Evaluation of Sea State Products from the Sentinel-3A and Sentinel-3B Tandem Phase

Chris Banks1, Christine Gommenginger2, Francisco M Calafat1, Nadim Dayoub2, Helen M Snaith3, Werenfrid Wimmer4, Matthew Hammond5 and Ben Timmermans5, (1)National Oceanography Centre, Liverpool, United Kingdom, (2)National Oceanography Centre, Southampton, United Kingdom, (3)British Oceanographic Data Centre, United Kingdom, (4)University of Southampton, Southampton, SO14, United Kingdom, (5)National Oceangraphy Centre, Southampton, United Kingdom
Abstract:
Sentinel-3A (S3A) was launched in February 2016 and routinely provides data on ocean wind and waves (significant wave height/SWH, Sigma0 and wind speed). In April 2018, S3A was joined in orbit by Sentinel-3B (S3B) and during the first few months the satellites operated in tandem. The operation of S3B in tandem with S3A during the early phase provides a unique opportunity to obtain data close in space and time to quantify instrument-related sources of discrepancies. During the tandem phase, S3B flies as close as 30 seconds ahead of S3A, which for most purposes can essentially be considered to be instantaneous. In the case of the Sentinel-3 Surface Topography Mission (STM) altimeter payload, the operation of the altimeter instruments on the two Sentinel satellites in different operating modes (Low Resolution Mode/LRM and Synthetic Aperture Radar Mode/SARM) brings additional benefits by providing the opportunity to directly compare the performance and dependencies of the retrieved measurements in the two operating modes. Evaluation of the inter-satellite consistency incorporates independent data such as in situ data, model output and other satellite data all of which, like the S3 data, include uncertainties.

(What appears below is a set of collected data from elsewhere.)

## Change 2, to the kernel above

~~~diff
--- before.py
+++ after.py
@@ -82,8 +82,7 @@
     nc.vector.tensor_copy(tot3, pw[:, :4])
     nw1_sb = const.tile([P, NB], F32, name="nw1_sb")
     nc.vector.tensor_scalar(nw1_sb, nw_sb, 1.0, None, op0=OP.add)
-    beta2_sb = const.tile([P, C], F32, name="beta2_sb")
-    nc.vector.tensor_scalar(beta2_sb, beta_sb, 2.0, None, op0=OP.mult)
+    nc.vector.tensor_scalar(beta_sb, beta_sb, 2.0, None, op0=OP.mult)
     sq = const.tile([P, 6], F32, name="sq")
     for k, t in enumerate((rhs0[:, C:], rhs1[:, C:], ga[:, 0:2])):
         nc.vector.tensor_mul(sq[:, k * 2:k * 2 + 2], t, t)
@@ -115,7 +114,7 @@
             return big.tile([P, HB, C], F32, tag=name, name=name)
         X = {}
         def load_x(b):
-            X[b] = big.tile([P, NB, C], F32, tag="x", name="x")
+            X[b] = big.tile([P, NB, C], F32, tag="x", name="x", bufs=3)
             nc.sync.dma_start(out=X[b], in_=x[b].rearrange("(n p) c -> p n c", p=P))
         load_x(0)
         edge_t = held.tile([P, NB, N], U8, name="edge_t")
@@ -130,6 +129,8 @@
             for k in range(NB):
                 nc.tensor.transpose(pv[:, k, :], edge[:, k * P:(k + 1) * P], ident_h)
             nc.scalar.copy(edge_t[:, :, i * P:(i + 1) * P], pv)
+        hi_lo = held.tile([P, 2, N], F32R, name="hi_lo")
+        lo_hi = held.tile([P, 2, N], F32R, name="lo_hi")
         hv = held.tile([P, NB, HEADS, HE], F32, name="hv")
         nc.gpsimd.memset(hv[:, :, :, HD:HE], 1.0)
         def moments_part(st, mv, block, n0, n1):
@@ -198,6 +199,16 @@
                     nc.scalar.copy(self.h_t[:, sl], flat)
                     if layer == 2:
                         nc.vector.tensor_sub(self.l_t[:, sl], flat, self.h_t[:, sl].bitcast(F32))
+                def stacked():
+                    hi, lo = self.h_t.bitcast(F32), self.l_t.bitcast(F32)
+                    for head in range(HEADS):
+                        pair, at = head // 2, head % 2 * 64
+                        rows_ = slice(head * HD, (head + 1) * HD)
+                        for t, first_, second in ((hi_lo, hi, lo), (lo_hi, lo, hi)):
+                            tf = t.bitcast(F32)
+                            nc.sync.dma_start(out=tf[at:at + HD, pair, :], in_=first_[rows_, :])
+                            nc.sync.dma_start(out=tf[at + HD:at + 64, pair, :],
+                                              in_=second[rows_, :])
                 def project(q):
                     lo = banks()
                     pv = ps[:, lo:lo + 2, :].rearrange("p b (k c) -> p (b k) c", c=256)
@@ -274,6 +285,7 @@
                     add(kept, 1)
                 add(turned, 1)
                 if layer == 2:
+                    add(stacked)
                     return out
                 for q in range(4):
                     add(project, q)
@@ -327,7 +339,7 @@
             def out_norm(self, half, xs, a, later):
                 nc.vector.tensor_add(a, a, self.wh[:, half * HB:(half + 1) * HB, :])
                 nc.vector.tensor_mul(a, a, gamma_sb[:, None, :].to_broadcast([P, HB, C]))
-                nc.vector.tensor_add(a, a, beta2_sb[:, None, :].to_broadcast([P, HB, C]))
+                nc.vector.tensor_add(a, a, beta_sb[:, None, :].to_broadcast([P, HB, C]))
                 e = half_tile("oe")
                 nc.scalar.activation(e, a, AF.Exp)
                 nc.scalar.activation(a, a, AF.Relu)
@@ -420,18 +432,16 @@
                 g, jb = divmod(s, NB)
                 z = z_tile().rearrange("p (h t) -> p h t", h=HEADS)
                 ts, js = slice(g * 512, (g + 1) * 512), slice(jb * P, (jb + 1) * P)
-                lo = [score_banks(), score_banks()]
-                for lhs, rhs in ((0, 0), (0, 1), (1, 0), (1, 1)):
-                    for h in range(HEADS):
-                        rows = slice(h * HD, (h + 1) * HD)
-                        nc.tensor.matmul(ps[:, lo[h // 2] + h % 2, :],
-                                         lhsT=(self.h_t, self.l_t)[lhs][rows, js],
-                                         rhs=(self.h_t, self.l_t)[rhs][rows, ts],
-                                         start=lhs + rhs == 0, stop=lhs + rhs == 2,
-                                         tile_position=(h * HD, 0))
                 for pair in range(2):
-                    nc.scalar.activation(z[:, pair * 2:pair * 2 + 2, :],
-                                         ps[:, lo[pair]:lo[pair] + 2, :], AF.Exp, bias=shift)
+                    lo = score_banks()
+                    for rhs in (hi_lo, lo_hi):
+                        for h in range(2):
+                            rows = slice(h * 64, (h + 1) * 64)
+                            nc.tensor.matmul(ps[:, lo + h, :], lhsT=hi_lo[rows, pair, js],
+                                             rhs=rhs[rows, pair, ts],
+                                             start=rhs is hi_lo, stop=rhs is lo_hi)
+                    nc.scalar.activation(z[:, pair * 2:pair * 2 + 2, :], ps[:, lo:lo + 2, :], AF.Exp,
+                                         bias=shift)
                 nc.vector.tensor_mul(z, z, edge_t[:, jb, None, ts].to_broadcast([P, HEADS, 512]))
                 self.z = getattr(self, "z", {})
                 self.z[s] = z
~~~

In this study, we present work concerned with the calibration and validation of sea state data from the two Sentinel-3 STM instruments. Using independent data, we examine the geographical distribution and uncertainty characteristics of SWH and wind speed from the Sentinel-3 satellites, as well as any global and regional offsets and discrepancies. Statistical methods are explored to formally quantify the errors of the STM sea state measurements, as well as the dependence of errors in SWH and wind speed on various sea state parameters in LRM and SARM operating modes.